Jumat, 26 Juni 2020

Tentang Tempat Baru dan Amigdala

Gambar dari sini : 

Hai, sudah setahun lebih sejak postingan terakhir di blog ini. Postingan terakhir bercerita tentang review pompa ASI Medela dkk. Setelah itu, seperti biasa, dunia nyata kembali sibuk menarik saya ke dalam rotasinya. Perputaran rutinitas tanpa henti. Menabung energi hanya untuk kemudian dihabiskan di esok hari. Tidak ada waktu untuk benar-benar memperbaiki kualitas diri, untuk benar-benar peduli, untuk benar-benar mencari. Setiap harinya hanya berusaha bertahan untuk tetap berada dalam garis standar yang sudah ditetapkan diri. Tidak berambisi melampaui. Tidak juga berusaha membuat garis itu semakin tinggi. Keinginan untuk cerita-cerita lagi di blog ini munculnya sudah ratusan kali tapi tenggelamnya ribuan kali. Berhubung hari ini lagi on fire untuk nulis, saya mau cerita-cerita aja deh soal kepindahan saya di tempat baru. Kayaknya belum pernah, ya?
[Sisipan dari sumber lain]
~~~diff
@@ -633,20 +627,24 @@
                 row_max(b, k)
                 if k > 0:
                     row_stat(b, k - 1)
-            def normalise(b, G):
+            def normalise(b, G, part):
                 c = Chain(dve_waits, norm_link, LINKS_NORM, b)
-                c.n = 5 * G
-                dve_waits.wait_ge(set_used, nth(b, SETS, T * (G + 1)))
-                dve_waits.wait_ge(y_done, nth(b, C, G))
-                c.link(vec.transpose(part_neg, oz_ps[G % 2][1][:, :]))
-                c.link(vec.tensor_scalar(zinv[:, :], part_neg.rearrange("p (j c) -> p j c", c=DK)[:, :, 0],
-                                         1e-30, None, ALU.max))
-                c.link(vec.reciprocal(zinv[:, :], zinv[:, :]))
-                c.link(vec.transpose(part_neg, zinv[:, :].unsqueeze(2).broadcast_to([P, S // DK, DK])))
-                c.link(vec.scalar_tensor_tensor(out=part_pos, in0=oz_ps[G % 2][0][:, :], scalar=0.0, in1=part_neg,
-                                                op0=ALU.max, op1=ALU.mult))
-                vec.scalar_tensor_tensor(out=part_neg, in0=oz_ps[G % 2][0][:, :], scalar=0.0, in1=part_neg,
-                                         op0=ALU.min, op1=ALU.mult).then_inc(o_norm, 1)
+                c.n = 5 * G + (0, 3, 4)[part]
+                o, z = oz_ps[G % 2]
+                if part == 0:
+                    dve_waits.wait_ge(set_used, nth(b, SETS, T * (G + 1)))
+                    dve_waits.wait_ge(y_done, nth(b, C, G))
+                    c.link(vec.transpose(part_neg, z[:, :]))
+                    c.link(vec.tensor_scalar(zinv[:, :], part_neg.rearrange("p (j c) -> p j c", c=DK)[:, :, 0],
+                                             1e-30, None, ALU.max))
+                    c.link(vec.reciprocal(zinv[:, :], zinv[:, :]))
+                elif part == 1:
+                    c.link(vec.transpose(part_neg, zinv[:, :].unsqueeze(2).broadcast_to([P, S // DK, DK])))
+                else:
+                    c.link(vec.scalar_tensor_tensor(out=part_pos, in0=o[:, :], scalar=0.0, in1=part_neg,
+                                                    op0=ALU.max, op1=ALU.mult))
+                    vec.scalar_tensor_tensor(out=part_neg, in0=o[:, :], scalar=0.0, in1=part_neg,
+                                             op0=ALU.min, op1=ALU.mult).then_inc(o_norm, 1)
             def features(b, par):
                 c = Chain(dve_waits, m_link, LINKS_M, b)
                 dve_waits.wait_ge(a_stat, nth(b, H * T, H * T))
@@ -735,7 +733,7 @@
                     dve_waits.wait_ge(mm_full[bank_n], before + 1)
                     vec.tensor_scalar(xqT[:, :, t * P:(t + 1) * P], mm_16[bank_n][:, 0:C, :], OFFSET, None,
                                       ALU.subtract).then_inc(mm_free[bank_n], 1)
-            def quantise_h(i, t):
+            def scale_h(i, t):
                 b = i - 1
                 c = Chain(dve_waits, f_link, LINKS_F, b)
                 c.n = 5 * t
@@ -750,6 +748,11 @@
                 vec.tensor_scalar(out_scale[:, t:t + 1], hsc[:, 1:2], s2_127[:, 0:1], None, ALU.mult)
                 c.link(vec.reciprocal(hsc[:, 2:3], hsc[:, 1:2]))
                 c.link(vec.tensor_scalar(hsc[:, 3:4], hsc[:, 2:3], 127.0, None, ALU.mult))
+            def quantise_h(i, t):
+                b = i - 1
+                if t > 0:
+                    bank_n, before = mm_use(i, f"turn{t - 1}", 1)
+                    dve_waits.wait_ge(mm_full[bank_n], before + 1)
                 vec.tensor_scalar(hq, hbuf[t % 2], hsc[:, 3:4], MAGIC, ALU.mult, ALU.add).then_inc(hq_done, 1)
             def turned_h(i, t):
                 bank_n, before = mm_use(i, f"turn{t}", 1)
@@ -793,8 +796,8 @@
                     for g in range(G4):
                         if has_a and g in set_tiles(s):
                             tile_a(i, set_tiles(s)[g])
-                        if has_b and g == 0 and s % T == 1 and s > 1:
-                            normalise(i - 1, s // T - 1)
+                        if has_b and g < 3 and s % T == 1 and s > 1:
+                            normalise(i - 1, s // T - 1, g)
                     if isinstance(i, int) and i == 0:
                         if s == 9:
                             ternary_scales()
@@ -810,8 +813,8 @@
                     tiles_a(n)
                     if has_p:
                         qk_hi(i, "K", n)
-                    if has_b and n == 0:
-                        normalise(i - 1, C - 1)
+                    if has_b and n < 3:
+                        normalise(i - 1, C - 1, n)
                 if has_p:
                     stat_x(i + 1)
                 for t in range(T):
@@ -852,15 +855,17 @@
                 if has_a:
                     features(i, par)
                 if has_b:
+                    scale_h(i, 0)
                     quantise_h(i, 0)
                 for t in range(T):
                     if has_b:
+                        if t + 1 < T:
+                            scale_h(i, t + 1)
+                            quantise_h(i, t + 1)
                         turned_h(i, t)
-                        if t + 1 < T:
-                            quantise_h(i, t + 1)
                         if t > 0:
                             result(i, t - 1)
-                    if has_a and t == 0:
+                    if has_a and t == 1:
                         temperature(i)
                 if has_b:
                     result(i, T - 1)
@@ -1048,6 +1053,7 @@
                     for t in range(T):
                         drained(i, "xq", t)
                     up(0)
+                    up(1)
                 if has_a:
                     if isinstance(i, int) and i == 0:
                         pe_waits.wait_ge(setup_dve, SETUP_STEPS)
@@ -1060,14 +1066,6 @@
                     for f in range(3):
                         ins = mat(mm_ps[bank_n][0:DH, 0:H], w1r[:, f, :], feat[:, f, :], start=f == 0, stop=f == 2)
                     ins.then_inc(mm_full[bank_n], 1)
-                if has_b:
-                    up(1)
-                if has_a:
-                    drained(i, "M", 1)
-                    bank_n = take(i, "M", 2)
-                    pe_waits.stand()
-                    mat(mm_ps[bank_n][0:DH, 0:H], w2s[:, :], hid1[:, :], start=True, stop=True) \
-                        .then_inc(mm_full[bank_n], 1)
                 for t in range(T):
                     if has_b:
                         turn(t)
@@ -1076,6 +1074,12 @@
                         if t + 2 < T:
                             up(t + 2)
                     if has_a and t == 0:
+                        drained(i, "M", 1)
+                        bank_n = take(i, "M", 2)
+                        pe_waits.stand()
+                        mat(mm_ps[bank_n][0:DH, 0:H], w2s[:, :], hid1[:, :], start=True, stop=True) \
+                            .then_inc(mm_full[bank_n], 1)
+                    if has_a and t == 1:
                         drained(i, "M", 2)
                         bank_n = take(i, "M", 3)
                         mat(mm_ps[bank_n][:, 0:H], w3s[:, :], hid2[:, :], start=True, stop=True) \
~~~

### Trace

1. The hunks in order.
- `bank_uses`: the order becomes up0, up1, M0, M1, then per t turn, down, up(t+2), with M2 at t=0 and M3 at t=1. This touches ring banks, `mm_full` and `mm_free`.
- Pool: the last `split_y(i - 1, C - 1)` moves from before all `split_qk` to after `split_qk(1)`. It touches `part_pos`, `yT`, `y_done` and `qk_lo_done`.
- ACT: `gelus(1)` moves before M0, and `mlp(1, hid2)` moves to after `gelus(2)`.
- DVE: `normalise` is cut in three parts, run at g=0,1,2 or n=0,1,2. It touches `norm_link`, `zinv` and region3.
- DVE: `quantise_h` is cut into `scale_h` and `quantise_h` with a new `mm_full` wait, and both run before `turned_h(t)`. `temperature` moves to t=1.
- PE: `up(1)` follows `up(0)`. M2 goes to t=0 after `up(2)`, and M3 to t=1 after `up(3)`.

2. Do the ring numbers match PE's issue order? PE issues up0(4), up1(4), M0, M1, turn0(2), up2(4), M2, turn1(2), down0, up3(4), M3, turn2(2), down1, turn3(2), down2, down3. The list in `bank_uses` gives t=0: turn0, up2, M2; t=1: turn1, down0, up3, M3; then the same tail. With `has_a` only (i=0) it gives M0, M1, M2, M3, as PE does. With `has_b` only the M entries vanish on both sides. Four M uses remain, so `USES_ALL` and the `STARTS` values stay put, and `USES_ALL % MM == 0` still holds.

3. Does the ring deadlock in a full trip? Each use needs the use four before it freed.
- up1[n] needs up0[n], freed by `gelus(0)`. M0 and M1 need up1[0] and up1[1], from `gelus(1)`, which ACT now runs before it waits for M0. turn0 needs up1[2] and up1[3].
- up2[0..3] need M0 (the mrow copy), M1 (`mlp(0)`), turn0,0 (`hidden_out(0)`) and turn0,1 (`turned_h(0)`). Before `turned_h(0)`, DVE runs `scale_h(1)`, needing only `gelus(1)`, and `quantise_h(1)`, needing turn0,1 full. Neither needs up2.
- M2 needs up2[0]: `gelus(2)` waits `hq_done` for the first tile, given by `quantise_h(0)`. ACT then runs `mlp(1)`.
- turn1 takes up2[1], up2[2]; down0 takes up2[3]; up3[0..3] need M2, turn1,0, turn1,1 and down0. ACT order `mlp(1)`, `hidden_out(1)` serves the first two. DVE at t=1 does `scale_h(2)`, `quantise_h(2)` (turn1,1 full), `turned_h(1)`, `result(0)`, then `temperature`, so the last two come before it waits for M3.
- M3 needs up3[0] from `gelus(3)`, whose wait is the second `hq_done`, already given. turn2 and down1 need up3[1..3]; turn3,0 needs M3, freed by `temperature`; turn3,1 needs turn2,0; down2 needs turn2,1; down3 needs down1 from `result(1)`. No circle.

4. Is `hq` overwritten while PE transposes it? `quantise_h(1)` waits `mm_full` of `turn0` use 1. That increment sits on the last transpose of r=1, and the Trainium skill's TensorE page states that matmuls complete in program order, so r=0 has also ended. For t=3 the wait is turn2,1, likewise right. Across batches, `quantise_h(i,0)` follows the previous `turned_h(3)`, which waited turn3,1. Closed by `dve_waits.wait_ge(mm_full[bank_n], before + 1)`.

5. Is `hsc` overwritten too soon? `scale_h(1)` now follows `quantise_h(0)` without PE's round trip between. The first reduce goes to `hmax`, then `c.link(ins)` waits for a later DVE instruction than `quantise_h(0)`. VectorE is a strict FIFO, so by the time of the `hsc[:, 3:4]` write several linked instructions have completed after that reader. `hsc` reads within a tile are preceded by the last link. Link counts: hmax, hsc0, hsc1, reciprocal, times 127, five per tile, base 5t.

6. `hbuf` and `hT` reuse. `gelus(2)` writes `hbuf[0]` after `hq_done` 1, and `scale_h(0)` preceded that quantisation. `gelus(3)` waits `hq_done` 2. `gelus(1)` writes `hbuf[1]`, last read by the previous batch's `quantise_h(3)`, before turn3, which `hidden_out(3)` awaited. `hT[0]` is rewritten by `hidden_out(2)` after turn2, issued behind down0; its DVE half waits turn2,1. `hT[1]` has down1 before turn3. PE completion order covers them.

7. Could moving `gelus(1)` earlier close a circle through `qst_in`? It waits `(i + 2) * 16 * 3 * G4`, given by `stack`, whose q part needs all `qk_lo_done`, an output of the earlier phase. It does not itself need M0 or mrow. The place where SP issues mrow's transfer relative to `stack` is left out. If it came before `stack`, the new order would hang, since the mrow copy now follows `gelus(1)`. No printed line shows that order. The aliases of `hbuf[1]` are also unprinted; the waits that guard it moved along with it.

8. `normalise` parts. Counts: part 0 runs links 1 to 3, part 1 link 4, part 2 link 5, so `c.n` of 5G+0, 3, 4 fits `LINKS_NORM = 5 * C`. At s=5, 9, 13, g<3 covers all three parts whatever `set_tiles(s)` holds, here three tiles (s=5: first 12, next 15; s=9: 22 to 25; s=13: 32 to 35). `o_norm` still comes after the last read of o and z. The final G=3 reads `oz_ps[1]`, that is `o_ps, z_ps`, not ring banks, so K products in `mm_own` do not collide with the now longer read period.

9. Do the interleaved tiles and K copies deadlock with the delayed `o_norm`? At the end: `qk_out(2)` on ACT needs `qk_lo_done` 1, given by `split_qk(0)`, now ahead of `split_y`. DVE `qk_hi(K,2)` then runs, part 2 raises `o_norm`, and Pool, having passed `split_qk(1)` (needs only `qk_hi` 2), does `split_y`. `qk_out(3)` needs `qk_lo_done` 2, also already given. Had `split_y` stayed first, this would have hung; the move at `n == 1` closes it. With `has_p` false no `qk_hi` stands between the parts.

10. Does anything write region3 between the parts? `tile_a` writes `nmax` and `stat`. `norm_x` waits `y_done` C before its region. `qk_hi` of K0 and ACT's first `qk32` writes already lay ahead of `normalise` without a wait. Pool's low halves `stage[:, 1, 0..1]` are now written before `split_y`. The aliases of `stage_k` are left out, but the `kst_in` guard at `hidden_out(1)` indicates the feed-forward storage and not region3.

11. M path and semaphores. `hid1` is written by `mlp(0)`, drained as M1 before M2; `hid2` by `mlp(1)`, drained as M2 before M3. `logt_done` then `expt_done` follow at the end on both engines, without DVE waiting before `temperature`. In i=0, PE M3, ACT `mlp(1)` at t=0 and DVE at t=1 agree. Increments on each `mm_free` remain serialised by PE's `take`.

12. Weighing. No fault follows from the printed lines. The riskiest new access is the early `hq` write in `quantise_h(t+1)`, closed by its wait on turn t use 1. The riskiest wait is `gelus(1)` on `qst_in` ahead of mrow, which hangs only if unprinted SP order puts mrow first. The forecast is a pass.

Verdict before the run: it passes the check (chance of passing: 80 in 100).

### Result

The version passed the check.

Netizen be lyke : ANDA SIAPA YA??? 💁👀

April 2019, Tempat Baru

Saya pindah ke tempat kerja baru. Pindah ke tempat baru, sesantuy apa pun seseorang, tidak pernah akan menjadi sangat mudah. Saya harus memperkenalkan diri berkali-kali, belajar mengenal kebiasaan-kebiasaan yang berlaku, berusaha membaur tanpa terlihat sok asik, mempelajari pekerjaan baru, dan berhati-hati dalam bersikap agar kehadiran saya tidak mengganggu keharmonisan yang telah tercipta. Itu membutuhkan energi yang cukup besar. Tentu ada sedikit kesalahan-kesalahan dalam pekerjaan, ada suasana kikuk yang tercipta, dan ada usaha yang cukup keras untuk mempelajari hal-hal baru terkait pekerjaan, juga kebiasaan.

Tapi saya beruntung. Kalau bisa dibilang sangat beruntung. Selain karena saya berada di lingkungan baru yang ramah dan suportif, juga karena sahabat saya berada di kantor yang sama (walaupun sama-sama anak baru). Itu semua sangat membantu proses ngeblend saya jadi lebih smooth. Paling tidak, itu membantu saya untuk tidak mengeluarkan energi lebih banyak lagi menghadapi drama-drama kantoran. 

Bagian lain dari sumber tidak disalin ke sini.